**Task description:**
In the entries that follow, copy exactly each line from the first through the line with "### What was edited?".

Listed records section start

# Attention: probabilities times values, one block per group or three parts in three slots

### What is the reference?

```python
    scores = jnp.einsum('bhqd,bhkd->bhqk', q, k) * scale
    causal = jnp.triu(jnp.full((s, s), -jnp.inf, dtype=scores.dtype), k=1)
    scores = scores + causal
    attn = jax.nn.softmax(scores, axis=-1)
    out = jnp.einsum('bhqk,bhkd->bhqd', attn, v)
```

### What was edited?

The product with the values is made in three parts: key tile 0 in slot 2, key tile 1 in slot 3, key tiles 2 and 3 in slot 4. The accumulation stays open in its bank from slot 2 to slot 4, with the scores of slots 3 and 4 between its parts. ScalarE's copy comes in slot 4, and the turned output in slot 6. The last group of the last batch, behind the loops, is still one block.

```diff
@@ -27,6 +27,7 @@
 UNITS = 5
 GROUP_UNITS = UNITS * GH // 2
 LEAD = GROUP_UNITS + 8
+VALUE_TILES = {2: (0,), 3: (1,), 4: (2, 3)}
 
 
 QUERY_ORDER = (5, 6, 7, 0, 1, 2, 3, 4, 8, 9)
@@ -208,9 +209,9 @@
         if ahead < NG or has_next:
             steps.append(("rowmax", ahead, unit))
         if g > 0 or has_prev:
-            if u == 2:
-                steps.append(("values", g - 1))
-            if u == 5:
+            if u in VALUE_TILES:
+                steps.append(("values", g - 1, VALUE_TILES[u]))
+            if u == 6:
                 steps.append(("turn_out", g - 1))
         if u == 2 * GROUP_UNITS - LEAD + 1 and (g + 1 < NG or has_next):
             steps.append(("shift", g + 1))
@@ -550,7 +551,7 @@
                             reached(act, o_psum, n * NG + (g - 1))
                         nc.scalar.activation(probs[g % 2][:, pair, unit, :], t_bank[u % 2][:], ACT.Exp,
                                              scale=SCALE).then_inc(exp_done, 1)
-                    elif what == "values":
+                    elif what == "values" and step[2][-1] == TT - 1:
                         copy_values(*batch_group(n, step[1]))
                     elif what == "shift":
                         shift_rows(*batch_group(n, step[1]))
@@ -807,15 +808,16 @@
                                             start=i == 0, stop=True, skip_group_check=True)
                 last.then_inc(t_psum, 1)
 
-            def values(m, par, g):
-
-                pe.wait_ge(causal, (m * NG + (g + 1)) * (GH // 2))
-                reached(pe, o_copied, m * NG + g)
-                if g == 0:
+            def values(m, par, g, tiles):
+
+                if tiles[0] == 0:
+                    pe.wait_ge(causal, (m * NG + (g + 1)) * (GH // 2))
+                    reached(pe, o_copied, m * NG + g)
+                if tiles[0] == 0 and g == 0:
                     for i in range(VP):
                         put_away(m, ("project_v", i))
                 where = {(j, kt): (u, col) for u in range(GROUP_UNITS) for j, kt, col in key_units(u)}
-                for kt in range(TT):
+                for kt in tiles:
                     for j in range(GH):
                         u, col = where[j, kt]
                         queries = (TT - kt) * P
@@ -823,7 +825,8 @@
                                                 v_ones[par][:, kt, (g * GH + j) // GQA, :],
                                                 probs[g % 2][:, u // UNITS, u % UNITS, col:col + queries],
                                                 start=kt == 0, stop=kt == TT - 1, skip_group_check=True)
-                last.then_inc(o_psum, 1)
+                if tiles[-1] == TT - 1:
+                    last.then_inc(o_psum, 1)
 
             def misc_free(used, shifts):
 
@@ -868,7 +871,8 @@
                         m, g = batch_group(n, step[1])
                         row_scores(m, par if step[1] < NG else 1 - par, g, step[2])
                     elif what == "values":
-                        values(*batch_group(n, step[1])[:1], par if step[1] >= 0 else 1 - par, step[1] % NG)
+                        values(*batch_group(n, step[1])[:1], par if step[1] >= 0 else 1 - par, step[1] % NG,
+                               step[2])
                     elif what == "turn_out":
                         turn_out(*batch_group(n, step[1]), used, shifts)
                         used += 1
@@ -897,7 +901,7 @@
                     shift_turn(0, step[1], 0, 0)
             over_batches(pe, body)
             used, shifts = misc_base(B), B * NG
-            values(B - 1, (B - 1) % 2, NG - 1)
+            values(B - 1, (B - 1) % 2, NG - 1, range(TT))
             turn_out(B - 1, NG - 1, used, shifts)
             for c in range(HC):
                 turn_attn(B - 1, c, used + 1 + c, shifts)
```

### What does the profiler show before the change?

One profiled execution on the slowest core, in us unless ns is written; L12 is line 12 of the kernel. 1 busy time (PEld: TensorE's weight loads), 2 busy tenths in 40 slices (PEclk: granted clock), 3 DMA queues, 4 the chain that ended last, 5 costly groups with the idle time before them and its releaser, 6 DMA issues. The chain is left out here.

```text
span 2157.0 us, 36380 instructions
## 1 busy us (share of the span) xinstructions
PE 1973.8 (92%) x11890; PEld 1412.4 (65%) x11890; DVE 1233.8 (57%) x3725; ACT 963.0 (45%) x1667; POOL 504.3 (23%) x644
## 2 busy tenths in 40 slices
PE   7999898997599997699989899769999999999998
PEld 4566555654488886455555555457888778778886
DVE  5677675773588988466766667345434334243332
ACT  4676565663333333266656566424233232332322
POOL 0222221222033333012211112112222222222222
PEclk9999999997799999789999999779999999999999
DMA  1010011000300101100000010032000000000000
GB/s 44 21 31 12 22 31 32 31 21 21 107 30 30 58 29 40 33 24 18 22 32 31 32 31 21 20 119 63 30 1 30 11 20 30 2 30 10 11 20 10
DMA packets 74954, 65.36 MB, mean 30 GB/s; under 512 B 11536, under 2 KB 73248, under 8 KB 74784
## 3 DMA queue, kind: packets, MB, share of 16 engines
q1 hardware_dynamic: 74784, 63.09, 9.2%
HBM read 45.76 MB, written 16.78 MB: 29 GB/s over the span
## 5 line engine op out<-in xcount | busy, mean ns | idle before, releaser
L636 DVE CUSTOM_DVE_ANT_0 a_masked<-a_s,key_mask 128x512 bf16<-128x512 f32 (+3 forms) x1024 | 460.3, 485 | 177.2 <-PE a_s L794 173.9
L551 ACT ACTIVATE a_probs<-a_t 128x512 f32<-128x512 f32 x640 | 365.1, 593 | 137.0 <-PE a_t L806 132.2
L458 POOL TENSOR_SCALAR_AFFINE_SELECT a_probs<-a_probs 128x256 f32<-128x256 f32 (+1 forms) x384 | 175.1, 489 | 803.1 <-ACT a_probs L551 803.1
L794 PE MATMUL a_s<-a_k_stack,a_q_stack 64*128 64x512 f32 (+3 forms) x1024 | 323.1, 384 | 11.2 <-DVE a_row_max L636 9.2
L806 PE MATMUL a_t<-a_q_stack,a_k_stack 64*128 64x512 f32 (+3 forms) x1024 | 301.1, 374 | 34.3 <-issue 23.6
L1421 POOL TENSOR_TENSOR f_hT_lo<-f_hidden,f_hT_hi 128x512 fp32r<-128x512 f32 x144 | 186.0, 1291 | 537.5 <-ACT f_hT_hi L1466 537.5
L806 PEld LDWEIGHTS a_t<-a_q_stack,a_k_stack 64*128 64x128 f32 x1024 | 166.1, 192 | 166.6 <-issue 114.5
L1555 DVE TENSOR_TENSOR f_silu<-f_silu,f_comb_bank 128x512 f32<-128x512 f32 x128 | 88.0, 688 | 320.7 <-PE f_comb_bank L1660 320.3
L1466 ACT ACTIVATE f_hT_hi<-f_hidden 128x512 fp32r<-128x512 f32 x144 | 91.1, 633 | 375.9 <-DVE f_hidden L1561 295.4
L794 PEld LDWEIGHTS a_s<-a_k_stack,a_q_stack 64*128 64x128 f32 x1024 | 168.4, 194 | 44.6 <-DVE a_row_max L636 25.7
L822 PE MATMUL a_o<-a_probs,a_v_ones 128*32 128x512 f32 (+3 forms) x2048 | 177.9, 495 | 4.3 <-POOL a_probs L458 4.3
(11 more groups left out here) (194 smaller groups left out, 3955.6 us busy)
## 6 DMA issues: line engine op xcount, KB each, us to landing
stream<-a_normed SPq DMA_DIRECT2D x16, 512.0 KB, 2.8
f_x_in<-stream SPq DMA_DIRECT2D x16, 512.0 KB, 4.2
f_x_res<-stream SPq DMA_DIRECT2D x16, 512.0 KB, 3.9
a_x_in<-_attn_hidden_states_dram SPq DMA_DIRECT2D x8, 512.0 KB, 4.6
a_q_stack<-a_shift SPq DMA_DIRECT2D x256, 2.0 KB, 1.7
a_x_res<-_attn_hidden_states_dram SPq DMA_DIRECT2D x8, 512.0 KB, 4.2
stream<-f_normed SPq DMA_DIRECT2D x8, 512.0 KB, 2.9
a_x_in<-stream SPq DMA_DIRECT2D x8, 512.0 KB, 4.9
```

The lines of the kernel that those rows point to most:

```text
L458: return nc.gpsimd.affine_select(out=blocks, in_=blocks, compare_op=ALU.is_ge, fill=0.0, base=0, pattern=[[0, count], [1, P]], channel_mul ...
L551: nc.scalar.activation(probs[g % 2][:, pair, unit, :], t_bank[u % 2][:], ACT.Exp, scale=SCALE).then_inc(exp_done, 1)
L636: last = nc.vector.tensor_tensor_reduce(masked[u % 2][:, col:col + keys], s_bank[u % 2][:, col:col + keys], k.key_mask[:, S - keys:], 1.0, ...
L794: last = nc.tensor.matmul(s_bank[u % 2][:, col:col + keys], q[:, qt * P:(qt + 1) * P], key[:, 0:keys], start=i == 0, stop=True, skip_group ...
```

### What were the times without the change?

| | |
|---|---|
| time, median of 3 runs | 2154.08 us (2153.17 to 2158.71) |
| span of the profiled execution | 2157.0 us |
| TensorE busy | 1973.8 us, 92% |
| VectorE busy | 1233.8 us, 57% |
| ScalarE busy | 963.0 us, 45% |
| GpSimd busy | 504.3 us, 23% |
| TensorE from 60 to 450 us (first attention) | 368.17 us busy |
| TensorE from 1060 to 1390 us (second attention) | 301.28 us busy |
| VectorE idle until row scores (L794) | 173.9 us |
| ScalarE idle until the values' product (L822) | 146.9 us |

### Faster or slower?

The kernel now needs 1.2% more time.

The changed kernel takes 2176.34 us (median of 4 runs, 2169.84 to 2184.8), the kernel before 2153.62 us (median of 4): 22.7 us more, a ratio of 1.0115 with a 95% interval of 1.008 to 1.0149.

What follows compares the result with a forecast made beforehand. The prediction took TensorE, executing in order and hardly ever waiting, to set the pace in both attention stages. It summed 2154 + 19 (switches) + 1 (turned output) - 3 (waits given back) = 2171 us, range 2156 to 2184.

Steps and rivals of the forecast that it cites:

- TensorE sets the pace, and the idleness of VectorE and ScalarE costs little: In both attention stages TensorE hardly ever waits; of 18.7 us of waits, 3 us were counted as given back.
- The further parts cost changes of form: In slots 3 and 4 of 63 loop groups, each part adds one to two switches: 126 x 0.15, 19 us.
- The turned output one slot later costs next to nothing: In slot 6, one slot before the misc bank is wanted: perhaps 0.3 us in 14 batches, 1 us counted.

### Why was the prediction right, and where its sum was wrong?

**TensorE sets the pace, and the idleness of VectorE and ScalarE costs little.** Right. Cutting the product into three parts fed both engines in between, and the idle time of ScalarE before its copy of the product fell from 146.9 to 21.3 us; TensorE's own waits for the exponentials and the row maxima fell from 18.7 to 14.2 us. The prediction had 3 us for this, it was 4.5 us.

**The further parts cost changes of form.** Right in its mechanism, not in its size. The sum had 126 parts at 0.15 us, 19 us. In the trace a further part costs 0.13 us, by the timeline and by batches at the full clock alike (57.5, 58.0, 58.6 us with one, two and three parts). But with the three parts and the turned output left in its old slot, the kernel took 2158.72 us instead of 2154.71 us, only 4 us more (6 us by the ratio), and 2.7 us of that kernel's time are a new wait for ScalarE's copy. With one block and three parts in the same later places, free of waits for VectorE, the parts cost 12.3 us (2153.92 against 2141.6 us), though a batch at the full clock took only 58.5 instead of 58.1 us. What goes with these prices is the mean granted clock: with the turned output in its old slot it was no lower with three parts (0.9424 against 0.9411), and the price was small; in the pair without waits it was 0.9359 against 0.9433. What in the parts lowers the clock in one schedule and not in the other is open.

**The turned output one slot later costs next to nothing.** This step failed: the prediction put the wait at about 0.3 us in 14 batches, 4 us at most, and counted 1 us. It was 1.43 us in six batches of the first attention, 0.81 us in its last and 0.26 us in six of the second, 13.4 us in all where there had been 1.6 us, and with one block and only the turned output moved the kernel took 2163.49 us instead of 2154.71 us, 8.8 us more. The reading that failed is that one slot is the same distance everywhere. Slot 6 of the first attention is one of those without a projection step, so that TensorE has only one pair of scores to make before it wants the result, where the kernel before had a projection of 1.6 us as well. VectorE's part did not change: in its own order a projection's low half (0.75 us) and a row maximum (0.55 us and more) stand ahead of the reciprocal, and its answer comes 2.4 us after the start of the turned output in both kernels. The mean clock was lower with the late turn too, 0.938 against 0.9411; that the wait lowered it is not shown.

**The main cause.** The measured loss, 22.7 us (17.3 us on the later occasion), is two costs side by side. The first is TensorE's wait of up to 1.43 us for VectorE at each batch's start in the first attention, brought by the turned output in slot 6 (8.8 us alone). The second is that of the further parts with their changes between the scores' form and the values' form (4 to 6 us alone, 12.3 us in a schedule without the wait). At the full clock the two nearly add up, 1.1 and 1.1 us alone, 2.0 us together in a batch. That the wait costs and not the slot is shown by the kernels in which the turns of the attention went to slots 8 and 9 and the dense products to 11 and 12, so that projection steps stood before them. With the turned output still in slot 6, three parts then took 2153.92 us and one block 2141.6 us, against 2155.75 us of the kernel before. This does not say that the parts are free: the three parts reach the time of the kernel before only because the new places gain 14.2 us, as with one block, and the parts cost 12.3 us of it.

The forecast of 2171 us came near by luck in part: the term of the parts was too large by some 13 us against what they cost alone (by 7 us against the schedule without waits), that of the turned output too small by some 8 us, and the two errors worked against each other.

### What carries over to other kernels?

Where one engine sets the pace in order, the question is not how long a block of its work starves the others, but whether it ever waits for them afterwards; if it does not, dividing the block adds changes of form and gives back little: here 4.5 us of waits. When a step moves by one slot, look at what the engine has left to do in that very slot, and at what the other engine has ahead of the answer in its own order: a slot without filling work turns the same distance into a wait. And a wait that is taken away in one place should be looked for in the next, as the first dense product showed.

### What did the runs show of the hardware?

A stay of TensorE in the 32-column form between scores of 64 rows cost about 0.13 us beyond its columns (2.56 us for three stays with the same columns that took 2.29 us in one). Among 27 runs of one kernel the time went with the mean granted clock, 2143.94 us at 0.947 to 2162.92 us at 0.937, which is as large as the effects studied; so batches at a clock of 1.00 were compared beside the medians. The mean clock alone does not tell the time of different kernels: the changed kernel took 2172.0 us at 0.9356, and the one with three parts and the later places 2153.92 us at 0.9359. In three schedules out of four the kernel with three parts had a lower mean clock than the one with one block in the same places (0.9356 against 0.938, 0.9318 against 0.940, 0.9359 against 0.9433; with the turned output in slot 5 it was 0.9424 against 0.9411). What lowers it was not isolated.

Listed records section end

**Response for this exercise:**
# Attention: probabilities times values, one block per group or three parts in three slots

### What is the reference?

```python
    scores = jnp.einsum('bhqd,bhkd->bhqk', q, k) * scale
    causal = jnp.triu(jnp.full((s, s), -jnp.inf, dtype=scores.dtype), k=1)
    scores = scores + causal
    attn = jax.nn.softmax(scores, axis=-1)
    out = jnp.einsum('bhqk,bhkd->bhqd', attn, v)
```

### What was edited?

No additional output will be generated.